**EXERCISE MATERIALS**

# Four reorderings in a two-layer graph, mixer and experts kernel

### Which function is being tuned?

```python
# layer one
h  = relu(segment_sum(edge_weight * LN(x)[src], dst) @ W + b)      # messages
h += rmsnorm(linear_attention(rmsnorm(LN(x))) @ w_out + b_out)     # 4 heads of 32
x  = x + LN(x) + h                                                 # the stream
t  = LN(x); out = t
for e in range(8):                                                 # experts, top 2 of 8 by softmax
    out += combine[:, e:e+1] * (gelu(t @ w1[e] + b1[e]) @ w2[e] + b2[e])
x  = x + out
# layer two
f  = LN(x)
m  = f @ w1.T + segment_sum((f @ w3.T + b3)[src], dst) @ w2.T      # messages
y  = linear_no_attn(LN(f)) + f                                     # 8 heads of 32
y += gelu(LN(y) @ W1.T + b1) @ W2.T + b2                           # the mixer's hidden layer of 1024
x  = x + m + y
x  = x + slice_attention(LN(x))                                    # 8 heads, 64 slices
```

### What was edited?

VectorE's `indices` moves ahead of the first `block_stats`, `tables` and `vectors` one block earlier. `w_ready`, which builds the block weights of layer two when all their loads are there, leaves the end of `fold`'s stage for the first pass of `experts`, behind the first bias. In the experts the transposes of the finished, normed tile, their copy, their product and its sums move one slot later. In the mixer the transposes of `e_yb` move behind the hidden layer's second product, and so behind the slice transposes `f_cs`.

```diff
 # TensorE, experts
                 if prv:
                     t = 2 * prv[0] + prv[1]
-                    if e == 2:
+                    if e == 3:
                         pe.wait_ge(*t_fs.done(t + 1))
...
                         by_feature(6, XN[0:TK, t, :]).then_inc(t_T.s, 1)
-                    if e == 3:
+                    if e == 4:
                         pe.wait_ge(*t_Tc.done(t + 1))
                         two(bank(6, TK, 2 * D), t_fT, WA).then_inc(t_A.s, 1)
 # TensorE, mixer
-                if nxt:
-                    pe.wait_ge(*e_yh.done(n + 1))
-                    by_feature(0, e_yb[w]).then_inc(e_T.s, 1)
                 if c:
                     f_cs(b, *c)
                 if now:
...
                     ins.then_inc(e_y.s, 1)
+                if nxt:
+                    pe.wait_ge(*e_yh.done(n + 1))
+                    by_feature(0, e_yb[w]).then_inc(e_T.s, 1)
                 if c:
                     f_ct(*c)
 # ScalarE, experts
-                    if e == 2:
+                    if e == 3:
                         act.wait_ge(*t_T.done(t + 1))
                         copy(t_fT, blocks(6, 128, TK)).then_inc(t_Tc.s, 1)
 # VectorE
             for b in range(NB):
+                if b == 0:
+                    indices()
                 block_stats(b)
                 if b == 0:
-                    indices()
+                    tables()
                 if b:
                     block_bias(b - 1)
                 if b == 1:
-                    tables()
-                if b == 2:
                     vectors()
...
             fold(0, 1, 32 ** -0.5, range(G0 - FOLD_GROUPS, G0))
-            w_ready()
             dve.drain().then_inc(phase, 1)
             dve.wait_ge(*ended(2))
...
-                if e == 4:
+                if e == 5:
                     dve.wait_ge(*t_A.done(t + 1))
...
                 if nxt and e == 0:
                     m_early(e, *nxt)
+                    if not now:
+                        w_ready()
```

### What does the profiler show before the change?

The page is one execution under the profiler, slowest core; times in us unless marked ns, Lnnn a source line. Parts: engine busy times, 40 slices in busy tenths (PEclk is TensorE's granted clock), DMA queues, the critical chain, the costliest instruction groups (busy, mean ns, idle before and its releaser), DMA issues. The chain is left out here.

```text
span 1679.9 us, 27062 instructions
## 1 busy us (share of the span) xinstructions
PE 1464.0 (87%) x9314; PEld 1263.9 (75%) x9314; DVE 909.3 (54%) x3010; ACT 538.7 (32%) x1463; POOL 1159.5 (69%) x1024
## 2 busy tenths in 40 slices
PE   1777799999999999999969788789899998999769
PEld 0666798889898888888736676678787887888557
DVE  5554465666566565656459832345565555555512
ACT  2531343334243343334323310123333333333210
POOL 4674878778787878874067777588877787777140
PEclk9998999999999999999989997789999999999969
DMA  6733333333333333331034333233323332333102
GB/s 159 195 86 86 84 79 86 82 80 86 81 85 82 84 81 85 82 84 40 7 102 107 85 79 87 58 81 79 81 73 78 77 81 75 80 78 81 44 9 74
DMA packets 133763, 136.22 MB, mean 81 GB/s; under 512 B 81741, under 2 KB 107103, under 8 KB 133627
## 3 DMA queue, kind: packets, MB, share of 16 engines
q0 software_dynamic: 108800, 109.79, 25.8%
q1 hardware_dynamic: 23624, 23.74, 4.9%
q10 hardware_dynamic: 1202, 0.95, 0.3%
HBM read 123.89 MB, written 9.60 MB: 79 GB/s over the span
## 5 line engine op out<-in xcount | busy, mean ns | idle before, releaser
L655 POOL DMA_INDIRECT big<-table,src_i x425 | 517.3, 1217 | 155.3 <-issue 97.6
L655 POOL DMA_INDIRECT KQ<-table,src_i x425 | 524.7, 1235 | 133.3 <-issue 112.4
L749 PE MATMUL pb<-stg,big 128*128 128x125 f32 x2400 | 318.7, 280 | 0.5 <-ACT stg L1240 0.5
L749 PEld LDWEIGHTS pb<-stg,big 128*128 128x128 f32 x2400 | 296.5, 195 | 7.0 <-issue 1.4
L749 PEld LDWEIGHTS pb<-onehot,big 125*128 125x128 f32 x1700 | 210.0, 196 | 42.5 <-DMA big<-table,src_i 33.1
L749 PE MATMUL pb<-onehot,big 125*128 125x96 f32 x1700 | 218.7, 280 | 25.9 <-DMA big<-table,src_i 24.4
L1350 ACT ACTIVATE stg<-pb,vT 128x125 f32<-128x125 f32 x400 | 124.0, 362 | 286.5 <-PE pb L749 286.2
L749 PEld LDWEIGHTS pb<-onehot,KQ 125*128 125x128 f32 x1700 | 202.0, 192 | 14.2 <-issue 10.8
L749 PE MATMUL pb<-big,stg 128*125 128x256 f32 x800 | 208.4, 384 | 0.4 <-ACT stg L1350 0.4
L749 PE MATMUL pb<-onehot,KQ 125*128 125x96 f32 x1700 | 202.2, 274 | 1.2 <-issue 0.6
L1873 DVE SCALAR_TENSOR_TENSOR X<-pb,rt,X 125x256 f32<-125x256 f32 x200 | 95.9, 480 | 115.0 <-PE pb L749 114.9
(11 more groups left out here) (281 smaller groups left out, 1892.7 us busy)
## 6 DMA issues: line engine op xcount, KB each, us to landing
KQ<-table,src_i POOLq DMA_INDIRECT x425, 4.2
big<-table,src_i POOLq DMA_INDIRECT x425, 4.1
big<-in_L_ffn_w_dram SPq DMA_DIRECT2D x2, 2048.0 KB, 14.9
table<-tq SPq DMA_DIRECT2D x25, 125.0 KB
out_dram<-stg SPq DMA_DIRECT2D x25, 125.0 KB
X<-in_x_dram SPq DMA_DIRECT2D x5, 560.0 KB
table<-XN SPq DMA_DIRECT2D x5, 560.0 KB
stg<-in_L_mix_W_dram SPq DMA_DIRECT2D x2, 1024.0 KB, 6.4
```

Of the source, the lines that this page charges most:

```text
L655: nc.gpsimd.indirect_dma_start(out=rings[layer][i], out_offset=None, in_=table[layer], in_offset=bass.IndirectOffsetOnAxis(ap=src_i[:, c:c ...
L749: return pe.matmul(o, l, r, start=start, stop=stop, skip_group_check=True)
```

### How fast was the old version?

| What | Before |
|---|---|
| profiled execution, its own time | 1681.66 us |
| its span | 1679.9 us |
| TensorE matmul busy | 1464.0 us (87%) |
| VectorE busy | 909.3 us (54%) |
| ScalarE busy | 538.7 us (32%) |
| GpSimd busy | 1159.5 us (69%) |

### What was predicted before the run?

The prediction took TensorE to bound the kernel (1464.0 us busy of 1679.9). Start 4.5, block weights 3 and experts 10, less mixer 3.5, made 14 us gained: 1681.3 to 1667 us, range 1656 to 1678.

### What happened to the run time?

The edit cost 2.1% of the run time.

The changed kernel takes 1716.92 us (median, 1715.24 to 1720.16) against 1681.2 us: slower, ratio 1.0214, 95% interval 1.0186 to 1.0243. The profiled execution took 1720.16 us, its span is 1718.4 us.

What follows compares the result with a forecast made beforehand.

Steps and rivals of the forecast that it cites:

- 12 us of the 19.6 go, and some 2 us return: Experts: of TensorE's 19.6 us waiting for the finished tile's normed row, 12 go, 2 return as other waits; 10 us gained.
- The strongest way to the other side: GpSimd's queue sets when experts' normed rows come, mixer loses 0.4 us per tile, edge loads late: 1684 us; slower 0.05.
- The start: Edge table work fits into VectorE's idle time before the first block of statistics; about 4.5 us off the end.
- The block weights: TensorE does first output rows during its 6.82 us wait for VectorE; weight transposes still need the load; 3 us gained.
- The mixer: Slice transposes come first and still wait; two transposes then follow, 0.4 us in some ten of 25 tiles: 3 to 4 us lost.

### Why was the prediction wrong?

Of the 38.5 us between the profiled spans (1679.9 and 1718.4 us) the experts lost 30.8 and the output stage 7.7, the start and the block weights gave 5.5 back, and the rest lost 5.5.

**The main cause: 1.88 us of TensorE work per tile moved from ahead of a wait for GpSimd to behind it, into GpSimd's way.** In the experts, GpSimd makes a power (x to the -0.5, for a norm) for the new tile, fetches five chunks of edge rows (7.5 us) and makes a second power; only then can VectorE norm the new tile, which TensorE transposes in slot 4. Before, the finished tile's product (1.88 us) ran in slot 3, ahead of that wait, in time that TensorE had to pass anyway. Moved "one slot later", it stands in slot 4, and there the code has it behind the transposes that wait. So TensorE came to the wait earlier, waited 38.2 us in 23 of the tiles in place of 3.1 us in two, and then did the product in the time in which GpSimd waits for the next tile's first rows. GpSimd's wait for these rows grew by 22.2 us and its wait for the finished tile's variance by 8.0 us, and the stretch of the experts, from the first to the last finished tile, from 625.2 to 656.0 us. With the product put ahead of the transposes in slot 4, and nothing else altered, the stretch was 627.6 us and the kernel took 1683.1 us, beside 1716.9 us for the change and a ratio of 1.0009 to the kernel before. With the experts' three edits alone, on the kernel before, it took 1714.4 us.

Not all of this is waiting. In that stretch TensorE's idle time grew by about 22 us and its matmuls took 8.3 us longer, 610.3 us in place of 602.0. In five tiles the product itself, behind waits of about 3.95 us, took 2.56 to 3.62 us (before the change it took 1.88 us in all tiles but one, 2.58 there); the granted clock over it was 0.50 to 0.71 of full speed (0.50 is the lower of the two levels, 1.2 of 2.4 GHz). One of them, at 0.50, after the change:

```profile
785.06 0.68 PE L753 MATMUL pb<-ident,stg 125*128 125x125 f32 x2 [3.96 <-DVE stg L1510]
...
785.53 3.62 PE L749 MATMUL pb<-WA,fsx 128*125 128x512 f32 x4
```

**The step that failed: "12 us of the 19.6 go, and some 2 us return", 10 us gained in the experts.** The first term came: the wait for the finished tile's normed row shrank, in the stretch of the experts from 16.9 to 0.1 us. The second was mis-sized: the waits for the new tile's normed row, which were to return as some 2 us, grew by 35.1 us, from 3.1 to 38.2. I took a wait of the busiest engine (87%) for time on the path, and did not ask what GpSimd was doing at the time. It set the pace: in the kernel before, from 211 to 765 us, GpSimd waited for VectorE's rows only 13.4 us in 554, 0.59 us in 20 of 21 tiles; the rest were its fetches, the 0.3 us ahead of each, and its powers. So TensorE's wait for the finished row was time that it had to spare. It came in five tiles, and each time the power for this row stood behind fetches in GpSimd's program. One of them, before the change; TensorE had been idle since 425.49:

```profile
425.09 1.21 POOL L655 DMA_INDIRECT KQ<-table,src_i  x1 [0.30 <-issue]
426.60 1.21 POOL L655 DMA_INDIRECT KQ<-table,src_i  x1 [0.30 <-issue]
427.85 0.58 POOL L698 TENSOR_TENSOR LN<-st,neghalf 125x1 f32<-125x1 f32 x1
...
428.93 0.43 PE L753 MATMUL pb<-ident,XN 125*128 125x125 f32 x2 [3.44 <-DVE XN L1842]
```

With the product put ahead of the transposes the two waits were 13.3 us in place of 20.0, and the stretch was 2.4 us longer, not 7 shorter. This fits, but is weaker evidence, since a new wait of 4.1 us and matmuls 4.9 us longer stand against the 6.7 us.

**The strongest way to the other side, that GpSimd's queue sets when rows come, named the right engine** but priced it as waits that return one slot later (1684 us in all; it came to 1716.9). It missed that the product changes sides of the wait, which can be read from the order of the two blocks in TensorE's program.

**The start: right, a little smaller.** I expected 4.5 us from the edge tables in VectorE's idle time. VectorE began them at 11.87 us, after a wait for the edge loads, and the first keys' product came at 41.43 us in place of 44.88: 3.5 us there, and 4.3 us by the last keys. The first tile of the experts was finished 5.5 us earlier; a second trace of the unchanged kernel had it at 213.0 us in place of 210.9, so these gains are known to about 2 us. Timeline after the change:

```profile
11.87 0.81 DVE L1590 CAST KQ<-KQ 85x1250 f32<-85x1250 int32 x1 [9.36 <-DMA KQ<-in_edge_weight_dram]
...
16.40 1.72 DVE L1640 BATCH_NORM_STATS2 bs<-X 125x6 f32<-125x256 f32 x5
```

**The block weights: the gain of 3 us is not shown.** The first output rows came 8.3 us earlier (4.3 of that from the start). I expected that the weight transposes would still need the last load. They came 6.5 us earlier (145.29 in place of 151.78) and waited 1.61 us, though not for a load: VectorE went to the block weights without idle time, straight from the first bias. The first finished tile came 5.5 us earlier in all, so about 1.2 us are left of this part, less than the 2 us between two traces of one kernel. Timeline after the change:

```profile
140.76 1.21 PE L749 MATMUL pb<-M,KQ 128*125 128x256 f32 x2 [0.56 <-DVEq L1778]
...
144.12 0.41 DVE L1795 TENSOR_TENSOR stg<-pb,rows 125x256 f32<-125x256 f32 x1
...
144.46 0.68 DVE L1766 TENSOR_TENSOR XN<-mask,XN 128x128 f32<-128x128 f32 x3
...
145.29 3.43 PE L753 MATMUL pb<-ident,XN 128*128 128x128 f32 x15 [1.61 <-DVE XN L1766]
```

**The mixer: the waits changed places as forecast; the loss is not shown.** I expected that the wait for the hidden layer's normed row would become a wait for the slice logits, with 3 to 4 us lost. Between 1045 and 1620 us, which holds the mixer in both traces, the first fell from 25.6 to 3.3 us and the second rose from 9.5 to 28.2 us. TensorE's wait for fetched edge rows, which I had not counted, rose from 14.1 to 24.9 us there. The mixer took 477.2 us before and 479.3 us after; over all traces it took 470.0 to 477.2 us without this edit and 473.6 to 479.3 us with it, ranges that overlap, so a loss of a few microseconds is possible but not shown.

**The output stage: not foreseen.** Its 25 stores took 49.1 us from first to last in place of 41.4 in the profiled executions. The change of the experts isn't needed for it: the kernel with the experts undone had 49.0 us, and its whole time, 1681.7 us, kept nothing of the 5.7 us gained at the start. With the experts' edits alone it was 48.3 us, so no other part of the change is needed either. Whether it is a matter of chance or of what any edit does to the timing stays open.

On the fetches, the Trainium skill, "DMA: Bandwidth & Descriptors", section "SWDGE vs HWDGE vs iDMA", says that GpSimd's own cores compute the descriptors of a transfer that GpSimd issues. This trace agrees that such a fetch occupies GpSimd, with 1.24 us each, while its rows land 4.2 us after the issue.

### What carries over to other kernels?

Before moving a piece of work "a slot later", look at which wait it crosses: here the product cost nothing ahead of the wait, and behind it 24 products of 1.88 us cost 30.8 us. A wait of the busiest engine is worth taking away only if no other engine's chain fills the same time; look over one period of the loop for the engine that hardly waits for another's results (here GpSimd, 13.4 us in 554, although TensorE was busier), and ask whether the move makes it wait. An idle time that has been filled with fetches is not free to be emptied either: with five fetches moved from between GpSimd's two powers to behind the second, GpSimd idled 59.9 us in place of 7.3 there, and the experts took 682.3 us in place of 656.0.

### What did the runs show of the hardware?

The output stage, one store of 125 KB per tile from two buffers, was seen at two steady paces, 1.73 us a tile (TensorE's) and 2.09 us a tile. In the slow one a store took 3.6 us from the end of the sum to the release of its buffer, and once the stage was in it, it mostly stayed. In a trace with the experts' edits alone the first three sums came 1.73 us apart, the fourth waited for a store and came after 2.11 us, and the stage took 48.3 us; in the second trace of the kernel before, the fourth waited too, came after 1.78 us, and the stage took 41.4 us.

**WHAT YOU ARE ASKED TO DO**
Here the output must be the lines above from the line with "1681.66 us |" to the line with "Steps and rivals", both included, duplicated word for word and nothing else.

**RESPONSE TO THIS EXERCISE**
| profiled execution, its own time | 1681.66 us |
| its span | 1679.9 us |
| TensorE matmul busy | 1464.0 us (87%) |
| VectorE busy | 909.3 us (54%) |
| ScalarE busy | 538.7 us (32%) |
| GpSimd busy | 1159.5 us (69%) |

### What was predicted before the run?

The prediction took TensorE to bound the kernel (1464.0 us busy of 1679.9). Start 4.5, block weights 3 and experts 10, less mixer 3.5, made 14 us gained: 1681.3 to 1667 us, range 1656 to 1678.

### What happened to the run time?

The edit cost 2.1% of the run time.

The changed kernel takes 1716.92 us (median, 1715.24 to 1720.16) against 1681.2 us: slower, ratio 1.0214, 95% interval 1.0186 to 1.0243. The profiled execution took 1720.16 us, its span is 1718.4 us.

What follows compares the result with a forecast made beforehand.

Steps and rivals of the forecast that it cites:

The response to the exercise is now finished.